The Best Play award is the place where Broadway's invention has gone to live. So many of the theatres on Broadway fill their seats with shows that are sure bets. Half of this year's Best Musical-nominated shows rode the rocket of movie-based material, stories like the musical version of Monty Python and the Holy Grail or Dirty Rotten Scoundrels. Strong film background packs them in — just ask the producers of The Producers. The imitation has gotten so profound that Tonys have added "Best Revival Of" awards during the past five years, to re-award the likes of Twelve Angry Men, Who's Afraid of Virginia Woolf, La Cage Aux Folles or Sweet Charity.

But at one point, all of those classics were lifting the curtain for the first time on Broadway, just like Doubt did this spring. The play, like many of the Broadway Best Play entries, had an earlier production debut on another New York stage, The Manhattan Theatre Company. Its author, John Patrick Shanley, has had a busy season in New York's theatre over the past year, with two other shows, Sailor's Song and a revival of his Danny and the Deep Blue Sea. This is the kind of season that creates a playwright's legend, the kind that All About Eve refers to when it describes its character Lloyd Richards, who's had a string of dramatic hits in that movie.

Shanley's play steps into some deep water. The New York Times sums it up this way:

Set in the Bronx in 1964, it is structured as a clash of wills and generations between Sister Aloysius and Father Flynn, the young priest who may or may not be too fond of the schoolboys in his charge. He is played by Brian F. O'Byrne (a Tony winner this year for "Frozen"), whose deceptively easygoing, layered performance is the perfect counterweight to that of Ms. Jones.
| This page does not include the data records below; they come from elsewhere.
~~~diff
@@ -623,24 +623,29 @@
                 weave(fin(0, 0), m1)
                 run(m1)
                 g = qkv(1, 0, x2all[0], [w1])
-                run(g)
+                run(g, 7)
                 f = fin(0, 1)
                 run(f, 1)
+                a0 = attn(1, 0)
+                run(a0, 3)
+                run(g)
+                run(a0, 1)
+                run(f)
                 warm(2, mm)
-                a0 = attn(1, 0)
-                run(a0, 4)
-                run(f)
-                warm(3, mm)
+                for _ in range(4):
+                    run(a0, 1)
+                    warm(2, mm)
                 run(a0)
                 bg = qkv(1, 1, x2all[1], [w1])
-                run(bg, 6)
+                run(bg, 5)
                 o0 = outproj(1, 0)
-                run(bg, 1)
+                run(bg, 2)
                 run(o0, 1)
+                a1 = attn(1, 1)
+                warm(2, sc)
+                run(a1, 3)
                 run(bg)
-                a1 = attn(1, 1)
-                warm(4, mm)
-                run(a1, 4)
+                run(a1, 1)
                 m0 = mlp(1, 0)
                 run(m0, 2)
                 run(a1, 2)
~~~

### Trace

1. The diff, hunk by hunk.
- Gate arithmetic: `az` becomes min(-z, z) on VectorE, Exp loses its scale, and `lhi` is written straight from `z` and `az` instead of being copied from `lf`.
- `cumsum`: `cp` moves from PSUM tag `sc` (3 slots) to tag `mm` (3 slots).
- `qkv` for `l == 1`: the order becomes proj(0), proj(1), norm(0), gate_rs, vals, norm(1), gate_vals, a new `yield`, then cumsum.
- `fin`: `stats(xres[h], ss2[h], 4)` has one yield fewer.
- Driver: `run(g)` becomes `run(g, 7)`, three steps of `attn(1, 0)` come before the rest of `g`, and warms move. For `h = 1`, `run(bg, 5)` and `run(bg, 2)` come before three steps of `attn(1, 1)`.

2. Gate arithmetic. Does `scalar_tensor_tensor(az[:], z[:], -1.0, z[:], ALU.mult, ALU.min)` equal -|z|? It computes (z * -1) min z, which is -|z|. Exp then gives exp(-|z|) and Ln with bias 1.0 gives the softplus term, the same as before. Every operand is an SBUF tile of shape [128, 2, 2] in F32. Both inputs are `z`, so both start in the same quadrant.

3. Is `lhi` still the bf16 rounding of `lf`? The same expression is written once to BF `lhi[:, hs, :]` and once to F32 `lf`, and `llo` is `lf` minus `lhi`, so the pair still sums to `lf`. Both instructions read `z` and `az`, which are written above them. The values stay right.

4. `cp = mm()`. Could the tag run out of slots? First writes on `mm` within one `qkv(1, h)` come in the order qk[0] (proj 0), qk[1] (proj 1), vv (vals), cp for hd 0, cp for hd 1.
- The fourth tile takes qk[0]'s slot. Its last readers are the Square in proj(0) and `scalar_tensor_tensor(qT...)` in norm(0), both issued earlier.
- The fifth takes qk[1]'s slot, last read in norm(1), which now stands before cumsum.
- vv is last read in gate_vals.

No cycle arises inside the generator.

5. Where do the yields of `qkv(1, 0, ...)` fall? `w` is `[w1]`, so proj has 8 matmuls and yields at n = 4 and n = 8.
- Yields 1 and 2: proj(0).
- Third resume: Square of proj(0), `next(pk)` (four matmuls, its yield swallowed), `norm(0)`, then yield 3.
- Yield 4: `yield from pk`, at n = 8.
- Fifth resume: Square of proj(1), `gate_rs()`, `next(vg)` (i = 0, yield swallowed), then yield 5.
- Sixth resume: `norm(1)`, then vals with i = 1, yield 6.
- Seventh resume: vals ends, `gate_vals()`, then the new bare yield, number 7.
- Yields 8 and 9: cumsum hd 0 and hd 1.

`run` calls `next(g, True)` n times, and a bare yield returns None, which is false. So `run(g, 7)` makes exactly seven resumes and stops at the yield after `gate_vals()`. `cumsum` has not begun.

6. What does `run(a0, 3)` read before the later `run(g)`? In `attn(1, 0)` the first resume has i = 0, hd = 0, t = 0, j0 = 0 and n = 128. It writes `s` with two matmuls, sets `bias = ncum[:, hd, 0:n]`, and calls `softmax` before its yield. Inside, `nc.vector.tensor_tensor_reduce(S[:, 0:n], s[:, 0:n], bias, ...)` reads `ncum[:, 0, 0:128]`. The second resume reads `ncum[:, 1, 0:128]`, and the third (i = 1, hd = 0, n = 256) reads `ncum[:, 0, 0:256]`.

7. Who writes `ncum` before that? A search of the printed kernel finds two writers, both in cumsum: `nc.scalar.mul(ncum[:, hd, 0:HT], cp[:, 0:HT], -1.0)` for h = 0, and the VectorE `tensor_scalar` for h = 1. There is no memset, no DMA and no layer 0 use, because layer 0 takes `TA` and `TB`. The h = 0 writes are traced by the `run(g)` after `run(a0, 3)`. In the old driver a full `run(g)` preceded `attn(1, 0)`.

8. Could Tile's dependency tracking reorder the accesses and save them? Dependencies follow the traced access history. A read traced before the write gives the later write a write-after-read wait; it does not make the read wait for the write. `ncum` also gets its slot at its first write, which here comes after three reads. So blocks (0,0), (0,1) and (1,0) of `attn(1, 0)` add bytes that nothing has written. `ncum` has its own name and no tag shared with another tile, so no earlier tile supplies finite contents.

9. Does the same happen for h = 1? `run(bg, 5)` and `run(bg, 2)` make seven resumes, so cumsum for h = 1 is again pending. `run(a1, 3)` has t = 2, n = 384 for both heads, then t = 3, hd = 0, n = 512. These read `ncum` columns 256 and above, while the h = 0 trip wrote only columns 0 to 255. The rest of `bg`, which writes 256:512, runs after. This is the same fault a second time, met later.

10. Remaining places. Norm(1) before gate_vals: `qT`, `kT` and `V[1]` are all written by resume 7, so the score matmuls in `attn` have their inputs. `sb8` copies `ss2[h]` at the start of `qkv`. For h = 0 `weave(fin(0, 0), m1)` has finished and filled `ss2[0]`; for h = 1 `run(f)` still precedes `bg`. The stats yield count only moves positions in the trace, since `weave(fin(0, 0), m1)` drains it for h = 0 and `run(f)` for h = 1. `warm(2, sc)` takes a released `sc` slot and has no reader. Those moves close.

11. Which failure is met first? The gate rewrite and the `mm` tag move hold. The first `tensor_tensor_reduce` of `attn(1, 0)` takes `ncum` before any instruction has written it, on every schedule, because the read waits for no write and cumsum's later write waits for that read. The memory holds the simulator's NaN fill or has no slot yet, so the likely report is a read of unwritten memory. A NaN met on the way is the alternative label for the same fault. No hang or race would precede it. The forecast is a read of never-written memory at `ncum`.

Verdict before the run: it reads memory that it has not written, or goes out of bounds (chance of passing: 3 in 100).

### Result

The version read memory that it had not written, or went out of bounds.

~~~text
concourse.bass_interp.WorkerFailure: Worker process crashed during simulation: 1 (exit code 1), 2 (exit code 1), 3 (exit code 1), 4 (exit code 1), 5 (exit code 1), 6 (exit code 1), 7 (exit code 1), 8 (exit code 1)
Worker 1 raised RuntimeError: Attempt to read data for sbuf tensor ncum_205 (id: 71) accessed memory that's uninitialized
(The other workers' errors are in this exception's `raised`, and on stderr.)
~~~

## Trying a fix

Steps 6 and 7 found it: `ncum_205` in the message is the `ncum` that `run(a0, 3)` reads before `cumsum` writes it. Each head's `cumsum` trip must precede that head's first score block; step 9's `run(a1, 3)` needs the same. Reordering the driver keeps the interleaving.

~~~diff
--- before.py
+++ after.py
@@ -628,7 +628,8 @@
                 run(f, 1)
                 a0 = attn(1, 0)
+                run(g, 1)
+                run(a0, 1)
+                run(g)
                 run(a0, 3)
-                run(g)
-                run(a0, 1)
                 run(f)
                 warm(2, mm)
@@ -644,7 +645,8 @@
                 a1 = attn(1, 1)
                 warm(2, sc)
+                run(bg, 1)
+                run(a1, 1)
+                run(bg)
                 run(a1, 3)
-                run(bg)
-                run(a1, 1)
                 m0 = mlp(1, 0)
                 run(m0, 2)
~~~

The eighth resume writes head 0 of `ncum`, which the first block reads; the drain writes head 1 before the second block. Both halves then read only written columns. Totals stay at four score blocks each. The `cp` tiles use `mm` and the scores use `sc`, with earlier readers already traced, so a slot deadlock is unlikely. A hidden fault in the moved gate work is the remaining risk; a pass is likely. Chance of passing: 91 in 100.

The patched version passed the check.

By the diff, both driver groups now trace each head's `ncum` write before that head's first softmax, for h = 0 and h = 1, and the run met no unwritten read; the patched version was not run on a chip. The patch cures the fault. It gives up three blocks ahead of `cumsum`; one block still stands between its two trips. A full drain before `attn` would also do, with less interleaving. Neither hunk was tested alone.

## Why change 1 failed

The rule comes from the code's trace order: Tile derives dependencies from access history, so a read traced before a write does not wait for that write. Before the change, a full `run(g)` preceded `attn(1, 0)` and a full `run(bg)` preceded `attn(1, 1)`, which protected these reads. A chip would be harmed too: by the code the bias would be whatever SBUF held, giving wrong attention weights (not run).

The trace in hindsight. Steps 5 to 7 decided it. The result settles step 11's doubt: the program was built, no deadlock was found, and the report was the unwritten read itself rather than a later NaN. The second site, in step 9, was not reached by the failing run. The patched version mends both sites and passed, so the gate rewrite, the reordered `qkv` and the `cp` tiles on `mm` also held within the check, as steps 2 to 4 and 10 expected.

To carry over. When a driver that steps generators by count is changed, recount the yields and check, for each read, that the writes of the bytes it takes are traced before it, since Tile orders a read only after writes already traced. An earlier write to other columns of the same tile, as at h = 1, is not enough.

This is the sort of play the Tonys love, or ought to. High-octane talent, like the actress who plays Sister Aloysius, 49-year-old Cherry Jones, the first openly lesbian performer to win a Best Actress Tony back in 1995. The play explores a tough subject, handled by an expert author. And maybe, with the play's director and two stars also nominated, Tony voters will take some satisfaction in giving a former Hollywood screenwriter a Tony to go with his Pulitzer Prize for "Doubt." Shanley, after all, won an Oscar for the screenplay of Moonstruck. The Times theatre critic Ben Brantley is predicting multiple awards for Doubt. That's of little doubt. But what a season for any writer: To place a Pulitzer and a Tony in the same year onto a shelf that already holds an Oscar. Shanely's IMDB profile begins, "After he was thrown out of Catholic school in New York..." He's a purist in the sense of that Lloyd Richards character, too. His contract with Hollywood insists not a single line of his screenplays can be changed. A tough point to negotiate, without a doubt.